天刚一亮,罗布次仁也走了。走出去不远,堪穹代本就带着几个人追上了他。堪穹说:“大人,让我们去给顿珠噶伦说,洋魔有多厉害,不然他怎么相信你呢?”罗布次仁想想也对,招招手:“走吧。”
俄尔总管和他的卫队走得晚些,因为人多行李重,光收拾就得半天。还因为绛巨噶伦来了,带着民夫,送来了食物、草料、帐篷和一些枪支弹药。
俄尔总管说:“你怎么才来?”
绛巨噶伦说:“不是我来得慢,是你们退得太快了。

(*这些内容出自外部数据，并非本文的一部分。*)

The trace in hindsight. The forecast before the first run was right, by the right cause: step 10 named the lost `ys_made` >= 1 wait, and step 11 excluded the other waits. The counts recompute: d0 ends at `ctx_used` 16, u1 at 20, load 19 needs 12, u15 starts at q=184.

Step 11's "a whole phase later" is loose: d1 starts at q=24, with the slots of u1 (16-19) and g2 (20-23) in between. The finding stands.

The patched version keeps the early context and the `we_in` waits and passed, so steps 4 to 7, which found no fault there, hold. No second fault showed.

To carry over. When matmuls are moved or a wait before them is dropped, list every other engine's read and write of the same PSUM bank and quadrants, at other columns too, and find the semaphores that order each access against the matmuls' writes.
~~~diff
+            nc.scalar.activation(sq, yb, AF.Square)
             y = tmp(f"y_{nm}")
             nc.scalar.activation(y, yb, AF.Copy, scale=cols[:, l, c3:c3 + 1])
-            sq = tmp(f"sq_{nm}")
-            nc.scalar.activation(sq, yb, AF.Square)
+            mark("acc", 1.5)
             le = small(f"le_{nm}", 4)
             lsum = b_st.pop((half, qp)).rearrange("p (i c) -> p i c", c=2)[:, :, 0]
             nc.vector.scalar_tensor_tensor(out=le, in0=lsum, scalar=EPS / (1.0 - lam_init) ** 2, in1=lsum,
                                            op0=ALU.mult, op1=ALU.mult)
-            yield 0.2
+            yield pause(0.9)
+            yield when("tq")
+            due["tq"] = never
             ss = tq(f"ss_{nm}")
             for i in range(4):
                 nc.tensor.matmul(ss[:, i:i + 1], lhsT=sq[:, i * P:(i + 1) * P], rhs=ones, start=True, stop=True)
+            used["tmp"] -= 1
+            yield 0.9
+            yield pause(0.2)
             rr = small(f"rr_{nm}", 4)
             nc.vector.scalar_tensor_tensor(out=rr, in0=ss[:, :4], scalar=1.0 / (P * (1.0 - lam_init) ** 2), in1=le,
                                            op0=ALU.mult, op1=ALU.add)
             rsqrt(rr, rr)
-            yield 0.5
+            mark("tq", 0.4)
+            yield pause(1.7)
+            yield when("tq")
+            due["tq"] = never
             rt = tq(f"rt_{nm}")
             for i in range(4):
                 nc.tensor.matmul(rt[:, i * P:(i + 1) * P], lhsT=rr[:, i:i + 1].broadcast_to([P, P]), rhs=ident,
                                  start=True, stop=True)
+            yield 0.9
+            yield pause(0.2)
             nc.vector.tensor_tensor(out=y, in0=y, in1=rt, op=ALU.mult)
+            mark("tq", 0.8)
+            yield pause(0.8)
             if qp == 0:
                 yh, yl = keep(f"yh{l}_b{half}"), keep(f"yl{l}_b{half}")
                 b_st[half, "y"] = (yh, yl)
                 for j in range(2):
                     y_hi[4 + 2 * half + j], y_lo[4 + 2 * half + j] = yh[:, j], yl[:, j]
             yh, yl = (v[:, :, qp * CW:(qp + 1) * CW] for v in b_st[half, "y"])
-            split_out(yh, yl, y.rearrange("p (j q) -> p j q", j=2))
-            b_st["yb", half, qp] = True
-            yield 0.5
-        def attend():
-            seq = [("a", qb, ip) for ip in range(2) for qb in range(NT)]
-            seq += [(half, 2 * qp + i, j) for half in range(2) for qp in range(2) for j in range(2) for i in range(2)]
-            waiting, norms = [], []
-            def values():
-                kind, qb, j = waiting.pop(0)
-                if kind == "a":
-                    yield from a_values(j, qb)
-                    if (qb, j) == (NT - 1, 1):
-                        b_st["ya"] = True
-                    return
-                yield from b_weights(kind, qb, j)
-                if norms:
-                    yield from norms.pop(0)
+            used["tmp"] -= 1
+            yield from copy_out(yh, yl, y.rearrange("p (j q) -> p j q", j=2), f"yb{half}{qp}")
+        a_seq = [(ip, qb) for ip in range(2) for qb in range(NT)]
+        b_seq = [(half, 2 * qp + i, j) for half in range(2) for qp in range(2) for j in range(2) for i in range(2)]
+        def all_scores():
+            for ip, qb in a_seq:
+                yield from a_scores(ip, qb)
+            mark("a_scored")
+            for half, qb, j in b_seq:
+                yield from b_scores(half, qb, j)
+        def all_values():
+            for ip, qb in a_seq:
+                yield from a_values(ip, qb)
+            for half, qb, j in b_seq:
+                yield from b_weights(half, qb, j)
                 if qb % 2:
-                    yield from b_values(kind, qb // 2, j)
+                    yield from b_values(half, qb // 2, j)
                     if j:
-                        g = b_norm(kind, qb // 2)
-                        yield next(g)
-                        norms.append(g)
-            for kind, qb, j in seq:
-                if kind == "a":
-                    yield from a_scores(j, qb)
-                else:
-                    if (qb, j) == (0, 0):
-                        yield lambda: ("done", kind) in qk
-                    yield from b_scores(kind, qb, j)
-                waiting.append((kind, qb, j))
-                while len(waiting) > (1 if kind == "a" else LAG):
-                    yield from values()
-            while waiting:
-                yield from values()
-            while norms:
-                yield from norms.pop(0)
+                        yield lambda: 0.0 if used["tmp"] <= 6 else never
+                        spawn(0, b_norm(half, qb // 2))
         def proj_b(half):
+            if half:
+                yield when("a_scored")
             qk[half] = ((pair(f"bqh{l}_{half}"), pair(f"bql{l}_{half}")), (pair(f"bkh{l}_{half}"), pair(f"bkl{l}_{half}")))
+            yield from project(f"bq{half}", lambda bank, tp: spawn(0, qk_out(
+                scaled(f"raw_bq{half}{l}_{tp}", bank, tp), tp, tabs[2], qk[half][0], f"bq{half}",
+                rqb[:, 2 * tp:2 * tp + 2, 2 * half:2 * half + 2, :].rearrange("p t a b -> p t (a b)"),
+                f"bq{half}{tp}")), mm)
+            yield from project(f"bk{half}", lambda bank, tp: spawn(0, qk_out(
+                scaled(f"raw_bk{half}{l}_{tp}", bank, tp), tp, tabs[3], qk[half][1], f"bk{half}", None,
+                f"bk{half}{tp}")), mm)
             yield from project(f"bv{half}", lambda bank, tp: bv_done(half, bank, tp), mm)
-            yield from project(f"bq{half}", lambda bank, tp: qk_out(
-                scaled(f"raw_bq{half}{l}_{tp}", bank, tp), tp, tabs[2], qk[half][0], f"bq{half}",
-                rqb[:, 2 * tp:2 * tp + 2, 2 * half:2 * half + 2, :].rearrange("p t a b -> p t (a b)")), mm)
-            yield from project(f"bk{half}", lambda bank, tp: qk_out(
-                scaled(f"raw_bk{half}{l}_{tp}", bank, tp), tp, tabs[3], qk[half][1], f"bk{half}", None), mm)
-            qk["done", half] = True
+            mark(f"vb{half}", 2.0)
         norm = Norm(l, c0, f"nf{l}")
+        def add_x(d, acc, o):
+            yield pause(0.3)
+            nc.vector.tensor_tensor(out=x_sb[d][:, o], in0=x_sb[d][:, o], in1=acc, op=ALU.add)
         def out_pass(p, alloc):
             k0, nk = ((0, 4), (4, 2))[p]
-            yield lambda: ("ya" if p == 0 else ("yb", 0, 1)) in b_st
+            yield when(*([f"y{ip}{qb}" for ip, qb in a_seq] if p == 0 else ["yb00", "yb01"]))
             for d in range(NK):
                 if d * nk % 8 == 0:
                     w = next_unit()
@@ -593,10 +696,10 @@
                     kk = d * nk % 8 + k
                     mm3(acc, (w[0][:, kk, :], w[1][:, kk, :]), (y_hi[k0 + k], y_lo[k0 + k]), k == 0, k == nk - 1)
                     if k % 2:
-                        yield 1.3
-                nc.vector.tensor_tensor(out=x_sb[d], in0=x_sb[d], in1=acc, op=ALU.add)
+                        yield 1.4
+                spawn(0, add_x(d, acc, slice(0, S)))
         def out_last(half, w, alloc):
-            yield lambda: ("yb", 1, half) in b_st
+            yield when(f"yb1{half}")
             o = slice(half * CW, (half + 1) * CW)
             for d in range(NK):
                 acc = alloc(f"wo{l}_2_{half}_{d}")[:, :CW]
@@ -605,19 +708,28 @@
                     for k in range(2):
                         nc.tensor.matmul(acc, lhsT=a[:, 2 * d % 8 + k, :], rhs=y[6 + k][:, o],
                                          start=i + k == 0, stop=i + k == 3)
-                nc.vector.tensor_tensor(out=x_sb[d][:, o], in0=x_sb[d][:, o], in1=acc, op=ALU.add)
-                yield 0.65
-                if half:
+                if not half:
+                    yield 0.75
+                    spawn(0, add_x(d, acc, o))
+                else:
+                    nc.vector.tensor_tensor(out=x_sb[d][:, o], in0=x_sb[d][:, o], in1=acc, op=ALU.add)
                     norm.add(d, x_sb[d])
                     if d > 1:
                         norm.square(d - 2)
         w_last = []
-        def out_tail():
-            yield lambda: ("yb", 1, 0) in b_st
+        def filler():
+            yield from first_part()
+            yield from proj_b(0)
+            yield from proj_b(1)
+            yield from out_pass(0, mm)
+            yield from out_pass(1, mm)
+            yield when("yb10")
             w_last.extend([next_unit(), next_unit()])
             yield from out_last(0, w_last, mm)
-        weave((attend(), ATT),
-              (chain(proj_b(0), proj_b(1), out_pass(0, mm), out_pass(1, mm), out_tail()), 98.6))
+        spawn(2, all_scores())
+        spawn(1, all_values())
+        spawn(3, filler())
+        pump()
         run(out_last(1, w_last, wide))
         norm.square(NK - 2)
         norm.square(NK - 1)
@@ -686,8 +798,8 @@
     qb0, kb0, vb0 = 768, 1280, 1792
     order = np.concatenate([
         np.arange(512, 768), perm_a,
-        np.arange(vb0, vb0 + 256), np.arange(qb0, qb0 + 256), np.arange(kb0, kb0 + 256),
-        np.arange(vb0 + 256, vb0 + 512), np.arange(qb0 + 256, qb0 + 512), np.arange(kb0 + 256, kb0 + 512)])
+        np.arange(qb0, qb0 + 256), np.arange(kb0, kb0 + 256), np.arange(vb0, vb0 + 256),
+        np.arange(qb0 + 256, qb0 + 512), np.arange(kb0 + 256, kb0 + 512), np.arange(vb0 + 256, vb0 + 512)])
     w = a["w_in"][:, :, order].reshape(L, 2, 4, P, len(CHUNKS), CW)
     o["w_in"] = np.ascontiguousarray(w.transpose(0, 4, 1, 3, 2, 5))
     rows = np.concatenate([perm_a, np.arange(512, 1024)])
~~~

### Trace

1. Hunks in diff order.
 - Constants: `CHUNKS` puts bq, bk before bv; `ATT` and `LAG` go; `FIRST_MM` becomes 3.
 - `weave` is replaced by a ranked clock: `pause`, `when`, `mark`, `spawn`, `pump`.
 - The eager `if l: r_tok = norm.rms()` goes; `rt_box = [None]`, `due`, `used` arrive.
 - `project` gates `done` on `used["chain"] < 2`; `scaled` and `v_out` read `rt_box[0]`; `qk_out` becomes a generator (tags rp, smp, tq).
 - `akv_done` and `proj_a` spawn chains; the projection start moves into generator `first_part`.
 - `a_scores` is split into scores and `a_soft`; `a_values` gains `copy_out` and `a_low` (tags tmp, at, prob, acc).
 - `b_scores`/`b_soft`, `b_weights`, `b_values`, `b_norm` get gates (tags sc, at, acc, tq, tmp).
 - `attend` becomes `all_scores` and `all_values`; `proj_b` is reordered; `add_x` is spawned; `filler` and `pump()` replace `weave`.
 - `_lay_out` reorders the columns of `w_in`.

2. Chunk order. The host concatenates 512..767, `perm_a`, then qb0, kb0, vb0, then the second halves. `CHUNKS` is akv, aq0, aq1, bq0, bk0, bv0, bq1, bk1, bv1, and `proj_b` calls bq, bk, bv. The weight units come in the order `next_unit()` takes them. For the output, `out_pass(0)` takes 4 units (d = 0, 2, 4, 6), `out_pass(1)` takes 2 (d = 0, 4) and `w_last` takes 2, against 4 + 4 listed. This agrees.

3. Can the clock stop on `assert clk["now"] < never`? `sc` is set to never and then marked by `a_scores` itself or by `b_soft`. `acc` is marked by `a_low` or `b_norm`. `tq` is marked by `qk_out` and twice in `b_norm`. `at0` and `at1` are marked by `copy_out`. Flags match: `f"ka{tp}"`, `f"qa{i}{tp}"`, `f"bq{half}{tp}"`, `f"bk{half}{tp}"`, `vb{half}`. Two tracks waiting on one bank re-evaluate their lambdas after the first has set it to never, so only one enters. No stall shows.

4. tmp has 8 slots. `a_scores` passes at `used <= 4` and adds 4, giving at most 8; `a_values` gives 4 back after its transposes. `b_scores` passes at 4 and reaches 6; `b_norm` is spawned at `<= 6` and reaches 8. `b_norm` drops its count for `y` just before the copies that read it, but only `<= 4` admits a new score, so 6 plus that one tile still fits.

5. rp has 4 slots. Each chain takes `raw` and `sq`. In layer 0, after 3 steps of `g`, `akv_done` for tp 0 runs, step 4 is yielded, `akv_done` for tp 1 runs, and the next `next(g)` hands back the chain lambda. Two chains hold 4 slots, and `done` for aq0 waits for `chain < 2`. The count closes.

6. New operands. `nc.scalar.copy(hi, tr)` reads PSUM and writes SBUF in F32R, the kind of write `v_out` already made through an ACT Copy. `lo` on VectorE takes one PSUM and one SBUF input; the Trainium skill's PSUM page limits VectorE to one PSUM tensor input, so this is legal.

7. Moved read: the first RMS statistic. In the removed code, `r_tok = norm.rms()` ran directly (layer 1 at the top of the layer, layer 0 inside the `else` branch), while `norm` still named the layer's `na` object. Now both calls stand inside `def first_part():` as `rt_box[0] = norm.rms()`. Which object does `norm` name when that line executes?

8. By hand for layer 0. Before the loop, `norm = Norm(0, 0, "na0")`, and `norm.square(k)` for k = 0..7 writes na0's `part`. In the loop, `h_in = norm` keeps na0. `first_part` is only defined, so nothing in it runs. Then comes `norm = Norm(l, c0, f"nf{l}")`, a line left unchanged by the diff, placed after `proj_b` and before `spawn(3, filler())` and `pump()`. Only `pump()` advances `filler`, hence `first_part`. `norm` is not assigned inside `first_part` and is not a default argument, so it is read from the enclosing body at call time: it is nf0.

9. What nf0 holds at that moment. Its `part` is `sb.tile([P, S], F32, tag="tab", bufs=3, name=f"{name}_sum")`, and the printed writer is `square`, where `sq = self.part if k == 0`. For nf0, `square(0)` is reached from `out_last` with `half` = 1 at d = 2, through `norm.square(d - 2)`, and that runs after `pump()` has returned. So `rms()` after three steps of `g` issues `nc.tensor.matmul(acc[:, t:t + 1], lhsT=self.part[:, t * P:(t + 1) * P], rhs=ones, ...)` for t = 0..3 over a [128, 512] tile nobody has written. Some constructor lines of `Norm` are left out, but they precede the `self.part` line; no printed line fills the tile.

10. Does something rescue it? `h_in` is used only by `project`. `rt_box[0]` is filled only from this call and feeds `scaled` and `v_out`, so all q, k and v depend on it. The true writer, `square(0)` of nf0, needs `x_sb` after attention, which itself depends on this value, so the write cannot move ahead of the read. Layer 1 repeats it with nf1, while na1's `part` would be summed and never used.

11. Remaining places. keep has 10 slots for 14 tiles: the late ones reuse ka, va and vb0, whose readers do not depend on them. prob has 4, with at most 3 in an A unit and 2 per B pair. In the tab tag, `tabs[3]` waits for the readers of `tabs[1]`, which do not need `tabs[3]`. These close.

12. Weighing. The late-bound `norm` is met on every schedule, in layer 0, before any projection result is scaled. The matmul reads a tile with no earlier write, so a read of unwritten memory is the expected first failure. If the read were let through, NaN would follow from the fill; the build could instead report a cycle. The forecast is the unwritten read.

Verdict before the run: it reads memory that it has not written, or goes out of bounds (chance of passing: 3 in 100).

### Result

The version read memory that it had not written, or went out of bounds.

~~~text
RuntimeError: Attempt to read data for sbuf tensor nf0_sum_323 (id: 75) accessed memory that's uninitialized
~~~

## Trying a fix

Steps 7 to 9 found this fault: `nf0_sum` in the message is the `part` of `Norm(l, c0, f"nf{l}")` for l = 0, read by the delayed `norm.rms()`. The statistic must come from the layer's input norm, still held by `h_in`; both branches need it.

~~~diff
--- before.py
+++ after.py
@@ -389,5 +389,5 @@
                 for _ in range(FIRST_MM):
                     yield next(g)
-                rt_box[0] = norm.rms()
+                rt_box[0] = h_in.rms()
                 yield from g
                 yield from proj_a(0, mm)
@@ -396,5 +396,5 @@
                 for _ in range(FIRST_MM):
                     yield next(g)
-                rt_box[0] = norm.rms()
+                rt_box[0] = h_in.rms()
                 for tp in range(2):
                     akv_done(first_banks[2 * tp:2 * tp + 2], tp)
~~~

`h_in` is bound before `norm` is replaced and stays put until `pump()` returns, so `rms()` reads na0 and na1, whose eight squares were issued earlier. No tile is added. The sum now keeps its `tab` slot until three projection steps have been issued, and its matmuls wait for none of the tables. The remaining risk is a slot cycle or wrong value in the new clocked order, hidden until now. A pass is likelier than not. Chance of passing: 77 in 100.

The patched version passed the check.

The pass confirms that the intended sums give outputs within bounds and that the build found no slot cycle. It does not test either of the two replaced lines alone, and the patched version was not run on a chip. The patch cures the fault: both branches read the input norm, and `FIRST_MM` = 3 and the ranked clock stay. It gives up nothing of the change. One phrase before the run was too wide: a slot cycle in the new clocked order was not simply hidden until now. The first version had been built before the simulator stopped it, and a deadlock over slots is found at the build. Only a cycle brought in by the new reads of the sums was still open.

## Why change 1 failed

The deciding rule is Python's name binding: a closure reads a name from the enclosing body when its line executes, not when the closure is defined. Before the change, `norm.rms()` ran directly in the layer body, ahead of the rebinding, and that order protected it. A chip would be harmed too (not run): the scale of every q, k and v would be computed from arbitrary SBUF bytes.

”看他要走,吃惊地问,“你前线总管怎么能离开前线?光留下西甲喇嘛怎么成?他既不能代表噶厦,也不能代表丹吉林和摄政王。你不能走。”看对方不听劝,又说,“那只好我留下了,我好歹是个噶伦,让前线的人看了放心:嗨,噶厦和我们在一起。”
俄尔总管说:“你要是愿意留下就太好了。我已经派人向摄政大人请求多多增兵,可到现在一个兵也没来,我得去亲自看看。至少我应该回到江孜,看看能不能把夏琼娃代本团带来。”连他自己也觉得是在刻意寻找借口,但有借口和没借口总是不一样的。